[Recorded data]
Content starts
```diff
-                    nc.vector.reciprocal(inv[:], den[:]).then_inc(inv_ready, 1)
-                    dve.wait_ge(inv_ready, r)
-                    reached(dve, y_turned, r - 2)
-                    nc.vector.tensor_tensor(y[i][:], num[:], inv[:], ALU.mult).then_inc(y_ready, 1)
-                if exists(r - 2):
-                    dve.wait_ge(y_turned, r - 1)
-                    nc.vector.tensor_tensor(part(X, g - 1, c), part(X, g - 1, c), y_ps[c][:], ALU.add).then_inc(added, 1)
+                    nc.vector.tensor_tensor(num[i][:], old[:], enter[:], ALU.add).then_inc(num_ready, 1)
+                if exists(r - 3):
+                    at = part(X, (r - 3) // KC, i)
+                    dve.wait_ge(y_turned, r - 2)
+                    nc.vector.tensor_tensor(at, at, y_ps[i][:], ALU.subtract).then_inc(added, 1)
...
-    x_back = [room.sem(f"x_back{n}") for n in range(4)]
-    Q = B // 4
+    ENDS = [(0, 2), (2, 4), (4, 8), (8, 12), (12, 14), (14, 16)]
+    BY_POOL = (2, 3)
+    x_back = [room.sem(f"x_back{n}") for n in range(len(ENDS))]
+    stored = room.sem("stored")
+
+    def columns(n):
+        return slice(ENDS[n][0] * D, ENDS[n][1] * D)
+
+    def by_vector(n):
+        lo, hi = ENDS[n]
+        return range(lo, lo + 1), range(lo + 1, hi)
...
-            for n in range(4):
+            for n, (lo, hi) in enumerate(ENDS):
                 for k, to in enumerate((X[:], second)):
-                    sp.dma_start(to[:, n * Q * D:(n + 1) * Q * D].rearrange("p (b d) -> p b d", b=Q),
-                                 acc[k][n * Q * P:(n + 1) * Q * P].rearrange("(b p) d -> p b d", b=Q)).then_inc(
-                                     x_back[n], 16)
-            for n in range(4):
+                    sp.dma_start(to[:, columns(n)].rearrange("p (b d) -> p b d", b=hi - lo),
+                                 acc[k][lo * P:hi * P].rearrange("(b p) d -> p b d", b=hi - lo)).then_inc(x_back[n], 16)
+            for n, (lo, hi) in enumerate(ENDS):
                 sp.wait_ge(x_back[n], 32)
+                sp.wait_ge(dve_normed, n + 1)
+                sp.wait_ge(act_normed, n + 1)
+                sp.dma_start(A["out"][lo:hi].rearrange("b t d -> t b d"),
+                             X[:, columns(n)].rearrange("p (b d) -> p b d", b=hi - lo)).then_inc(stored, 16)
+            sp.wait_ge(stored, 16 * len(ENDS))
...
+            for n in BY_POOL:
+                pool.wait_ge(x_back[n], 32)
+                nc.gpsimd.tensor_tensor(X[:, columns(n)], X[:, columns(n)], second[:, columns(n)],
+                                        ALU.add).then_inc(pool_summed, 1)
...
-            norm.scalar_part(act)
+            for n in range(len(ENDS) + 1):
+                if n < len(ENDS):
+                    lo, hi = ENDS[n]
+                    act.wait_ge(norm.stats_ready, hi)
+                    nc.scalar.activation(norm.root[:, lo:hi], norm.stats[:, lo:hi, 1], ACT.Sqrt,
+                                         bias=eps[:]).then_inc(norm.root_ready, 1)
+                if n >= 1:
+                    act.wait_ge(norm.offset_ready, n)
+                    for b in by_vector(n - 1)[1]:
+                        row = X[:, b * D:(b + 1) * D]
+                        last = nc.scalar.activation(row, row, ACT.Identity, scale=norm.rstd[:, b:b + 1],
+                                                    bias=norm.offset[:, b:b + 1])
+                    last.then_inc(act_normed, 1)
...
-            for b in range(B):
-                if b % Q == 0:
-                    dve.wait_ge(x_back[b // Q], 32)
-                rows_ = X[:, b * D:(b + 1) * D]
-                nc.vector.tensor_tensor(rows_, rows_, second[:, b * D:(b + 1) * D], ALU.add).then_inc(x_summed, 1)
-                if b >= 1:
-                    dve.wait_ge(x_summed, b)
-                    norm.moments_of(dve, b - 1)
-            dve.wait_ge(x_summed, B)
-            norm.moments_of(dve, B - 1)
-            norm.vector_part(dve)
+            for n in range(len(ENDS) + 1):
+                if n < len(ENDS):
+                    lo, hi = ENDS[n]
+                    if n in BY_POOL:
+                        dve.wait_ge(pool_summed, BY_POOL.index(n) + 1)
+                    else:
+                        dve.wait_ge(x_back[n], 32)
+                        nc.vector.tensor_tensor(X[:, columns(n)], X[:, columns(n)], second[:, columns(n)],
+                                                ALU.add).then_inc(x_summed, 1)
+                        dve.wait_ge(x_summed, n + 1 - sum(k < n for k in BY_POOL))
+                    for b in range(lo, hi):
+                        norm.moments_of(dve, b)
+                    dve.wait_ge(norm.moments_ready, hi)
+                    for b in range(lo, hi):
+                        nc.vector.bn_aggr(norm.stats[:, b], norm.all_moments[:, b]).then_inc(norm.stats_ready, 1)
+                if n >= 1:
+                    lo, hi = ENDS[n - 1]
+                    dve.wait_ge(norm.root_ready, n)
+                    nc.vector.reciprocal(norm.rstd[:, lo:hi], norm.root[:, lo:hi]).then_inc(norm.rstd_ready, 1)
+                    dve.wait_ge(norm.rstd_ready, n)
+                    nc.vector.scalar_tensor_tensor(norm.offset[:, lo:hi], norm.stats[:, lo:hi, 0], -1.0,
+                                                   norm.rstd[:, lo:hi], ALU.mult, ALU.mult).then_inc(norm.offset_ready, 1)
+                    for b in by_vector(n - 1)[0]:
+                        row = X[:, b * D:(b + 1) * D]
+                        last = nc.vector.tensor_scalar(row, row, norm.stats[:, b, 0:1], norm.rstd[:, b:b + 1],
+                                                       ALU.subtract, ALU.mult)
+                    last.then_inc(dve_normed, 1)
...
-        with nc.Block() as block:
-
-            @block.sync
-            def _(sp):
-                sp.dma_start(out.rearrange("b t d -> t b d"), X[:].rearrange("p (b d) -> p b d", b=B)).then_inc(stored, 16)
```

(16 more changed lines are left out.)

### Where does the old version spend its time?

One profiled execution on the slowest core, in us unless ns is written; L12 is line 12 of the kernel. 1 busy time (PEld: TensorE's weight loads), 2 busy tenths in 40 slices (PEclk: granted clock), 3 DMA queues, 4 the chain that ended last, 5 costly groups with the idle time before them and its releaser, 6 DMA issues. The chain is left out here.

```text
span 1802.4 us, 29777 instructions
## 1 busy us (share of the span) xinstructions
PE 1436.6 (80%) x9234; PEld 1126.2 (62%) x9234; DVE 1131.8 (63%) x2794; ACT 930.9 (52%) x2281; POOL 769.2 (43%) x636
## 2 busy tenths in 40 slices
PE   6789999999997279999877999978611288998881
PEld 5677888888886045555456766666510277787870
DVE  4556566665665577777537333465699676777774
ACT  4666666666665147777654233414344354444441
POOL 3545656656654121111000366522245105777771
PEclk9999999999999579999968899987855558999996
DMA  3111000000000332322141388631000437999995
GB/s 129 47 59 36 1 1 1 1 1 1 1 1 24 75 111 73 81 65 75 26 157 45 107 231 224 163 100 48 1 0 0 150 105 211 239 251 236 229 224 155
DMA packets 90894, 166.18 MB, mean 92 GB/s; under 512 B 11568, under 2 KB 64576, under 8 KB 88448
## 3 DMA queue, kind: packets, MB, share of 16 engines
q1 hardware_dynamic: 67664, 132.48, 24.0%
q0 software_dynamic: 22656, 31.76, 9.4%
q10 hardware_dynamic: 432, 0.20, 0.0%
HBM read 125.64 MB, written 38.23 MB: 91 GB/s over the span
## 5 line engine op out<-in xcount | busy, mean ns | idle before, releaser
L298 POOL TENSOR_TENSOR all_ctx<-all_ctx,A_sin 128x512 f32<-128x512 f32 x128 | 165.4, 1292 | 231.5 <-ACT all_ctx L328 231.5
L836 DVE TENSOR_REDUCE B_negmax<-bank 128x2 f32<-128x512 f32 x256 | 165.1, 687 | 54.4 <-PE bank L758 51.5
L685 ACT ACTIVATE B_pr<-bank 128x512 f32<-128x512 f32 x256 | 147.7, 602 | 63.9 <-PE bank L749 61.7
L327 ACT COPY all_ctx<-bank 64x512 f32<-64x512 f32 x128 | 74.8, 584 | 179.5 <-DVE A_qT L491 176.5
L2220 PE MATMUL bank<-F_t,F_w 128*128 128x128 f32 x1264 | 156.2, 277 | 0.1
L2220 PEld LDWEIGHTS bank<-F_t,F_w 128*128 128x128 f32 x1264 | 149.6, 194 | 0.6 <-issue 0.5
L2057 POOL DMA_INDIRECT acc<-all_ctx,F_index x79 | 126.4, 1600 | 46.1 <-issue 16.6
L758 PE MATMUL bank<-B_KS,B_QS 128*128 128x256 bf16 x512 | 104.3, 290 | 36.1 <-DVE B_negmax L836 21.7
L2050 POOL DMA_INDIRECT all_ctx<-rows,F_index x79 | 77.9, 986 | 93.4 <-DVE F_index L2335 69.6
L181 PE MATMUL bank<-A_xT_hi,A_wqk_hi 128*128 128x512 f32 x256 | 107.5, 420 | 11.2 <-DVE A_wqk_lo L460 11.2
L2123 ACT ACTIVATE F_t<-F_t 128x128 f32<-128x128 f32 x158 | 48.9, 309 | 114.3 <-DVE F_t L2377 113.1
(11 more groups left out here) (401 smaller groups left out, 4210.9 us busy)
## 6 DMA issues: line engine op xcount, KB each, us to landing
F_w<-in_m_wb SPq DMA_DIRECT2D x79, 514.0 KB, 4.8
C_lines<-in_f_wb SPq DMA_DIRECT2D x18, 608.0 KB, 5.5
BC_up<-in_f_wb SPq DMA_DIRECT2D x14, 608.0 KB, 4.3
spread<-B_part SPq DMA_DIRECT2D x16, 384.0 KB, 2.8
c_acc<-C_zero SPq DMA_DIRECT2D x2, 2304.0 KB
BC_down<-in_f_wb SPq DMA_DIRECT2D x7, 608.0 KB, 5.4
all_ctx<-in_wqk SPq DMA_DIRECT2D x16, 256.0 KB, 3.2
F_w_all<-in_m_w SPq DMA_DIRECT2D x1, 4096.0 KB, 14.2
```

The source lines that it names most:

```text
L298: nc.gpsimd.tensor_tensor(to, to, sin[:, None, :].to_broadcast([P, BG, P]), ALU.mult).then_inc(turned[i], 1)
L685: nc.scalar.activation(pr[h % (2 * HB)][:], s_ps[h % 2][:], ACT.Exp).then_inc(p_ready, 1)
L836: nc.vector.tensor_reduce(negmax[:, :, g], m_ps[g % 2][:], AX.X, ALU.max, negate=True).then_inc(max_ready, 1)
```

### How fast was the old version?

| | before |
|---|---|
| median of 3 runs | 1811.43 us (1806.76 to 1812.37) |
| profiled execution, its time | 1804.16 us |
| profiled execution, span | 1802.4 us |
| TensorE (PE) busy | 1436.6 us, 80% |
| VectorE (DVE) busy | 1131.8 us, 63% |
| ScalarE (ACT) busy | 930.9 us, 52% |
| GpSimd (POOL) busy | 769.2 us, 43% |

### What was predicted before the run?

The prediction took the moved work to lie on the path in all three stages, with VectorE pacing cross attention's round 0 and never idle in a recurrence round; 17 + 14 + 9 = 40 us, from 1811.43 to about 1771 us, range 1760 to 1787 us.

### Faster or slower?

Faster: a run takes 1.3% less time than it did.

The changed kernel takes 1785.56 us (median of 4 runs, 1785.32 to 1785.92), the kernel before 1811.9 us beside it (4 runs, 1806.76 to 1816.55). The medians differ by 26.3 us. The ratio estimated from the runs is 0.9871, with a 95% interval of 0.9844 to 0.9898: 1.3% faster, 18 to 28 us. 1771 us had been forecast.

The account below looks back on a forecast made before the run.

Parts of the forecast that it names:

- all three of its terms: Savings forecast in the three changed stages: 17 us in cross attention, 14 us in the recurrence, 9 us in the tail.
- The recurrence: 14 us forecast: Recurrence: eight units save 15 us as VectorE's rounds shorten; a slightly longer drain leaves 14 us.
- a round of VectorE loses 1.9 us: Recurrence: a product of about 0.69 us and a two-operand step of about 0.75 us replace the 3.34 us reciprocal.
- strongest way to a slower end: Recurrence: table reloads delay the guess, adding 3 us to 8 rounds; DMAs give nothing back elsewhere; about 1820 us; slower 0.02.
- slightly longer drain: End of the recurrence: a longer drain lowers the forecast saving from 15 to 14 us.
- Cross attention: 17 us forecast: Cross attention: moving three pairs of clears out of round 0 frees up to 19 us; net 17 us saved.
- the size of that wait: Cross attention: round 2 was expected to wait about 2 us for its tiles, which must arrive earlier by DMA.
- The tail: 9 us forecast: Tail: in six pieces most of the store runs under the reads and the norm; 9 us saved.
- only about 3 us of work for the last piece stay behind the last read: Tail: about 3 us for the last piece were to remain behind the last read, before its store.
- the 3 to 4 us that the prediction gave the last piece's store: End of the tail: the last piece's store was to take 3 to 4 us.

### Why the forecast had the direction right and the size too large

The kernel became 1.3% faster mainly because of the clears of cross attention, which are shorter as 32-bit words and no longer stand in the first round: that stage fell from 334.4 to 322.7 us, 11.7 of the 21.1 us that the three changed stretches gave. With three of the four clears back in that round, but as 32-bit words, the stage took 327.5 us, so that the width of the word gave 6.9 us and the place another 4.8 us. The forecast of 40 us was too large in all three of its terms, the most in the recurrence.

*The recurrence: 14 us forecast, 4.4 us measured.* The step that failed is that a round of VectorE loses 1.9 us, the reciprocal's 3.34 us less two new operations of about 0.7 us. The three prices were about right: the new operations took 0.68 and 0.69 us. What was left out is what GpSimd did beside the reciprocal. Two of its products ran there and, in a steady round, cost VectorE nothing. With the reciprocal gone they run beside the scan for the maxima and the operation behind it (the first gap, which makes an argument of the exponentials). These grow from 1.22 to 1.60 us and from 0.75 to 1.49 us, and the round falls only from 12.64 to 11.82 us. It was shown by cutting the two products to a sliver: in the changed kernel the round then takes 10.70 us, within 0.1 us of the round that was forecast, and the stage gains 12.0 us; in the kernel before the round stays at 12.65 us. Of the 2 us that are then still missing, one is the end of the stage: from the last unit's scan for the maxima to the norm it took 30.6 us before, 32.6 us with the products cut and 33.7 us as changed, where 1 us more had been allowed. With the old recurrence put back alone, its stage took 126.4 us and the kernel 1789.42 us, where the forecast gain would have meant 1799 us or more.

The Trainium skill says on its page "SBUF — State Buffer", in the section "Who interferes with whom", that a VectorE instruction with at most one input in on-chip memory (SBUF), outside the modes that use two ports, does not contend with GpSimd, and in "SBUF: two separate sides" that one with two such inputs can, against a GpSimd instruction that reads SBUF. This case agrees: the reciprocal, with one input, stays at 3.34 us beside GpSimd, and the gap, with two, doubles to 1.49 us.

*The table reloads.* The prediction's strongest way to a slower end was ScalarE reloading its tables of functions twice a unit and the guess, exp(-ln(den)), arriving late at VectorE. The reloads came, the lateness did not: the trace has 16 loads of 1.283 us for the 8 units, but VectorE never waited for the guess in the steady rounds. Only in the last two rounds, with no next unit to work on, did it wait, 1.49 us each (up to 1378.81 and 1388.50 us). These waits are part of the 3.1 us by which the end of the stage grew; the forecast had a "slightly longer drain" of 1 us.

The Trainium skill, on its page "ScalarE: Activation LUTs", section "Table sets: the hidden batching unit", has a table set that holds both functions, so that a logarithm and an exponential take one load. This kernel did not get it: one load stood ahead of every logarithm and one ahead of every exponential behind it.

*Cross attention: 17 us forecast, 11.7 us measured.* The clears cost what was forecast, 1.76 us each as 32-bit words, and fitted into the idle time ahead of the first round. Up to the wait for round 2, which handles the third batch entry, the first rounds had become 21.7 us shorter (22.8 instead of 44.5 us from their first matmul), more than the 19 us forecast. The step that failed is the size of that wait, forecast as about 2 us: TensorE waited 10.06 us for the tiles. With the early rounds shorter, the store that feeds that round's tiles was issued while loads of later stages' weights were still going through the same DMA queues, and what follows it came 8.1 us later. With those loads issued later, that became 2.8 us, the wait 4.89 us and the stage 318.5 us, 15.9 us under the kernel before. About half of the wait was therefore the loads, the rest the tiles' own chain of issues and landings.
Content ends
• **Prompt**: The lines in the records above that include the word "packets" must be copied out.

• **Solution below**:
DMA packets 90894, 166.18 MB, mean 92 GB/s; under 512 B 11568, under 2 KB 64576, under 8 KB 88448
## 3 DMA queue, kind: packets, MB, share of 16 engines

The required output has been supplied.